◆ Problem to solve ◆
Go over the records and count each line that has the string "reads". Give the number and nothing else.

◆ Data excerpts ◆
+ + + + +

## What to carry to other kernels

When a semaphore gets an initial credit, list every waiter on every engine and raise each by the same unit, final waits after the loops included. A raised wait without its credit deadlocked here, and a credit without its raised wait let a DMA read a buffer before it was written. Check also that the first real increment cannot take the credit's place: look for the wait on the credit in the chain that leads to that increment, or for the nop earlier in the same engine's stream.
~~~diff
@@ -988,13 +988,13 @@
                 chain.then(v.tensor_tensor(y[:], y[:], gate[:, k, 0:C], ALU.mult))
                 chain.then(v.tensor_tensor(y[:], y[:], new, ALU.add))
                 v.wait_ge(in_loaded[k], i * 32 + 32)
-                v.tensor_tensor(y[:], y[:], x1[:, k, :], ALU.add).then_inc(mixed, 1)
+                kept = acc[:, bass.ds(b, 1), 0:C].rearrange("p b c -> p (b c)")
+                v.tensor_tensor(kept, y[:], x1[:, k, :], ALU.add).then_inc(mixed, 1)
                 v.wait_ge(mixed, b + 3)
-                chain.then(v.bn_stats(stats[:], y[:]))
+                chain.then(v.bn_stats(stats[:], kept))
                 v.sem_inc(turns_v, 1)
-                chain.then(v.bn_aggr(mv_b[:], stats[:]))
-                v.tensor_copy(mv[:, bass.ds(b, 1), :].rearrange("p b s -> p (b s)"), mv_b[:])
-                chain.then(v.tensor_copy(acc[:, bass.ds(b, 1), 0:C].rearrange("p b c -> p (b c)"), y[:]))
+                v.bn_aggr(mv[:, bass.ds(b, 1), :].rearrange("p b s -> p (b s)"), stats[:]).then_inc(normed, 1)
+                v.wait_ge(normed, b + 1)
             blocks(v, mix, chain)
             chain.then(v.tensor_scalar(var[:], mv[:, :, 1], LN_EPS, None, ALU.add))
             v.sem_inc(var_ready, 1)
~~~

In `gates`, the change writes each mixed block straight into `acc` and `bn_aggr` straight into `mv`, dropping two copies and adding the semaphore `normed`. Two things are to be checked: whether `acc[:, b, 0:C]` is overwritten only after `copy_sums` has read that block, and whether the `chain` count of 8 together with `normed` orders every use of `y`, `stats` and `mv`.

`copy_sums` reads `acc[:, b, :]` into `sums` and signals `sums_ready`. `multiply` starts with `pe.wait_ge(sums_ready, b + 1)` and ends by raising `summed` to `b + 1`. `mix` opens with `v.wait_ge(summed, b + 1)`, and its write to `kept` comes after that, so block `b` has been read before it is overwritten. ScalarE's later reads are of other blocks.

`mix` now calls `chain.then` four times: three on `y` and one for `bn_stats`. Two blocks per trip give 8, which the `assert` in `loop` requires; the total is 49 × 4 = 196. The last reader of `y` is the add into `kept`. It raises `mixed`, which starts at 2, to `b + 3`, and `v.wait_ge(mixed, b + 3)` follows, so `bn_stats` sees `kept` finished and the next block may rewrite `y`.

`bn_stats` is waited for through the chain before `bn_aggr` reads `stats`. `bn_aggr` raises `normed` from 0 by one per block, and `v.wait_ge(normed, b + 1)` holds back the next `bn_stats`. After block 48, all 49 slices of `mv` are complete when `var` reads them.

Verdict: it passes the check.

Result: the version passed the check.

+ + + + +

◆ Task output ◆
2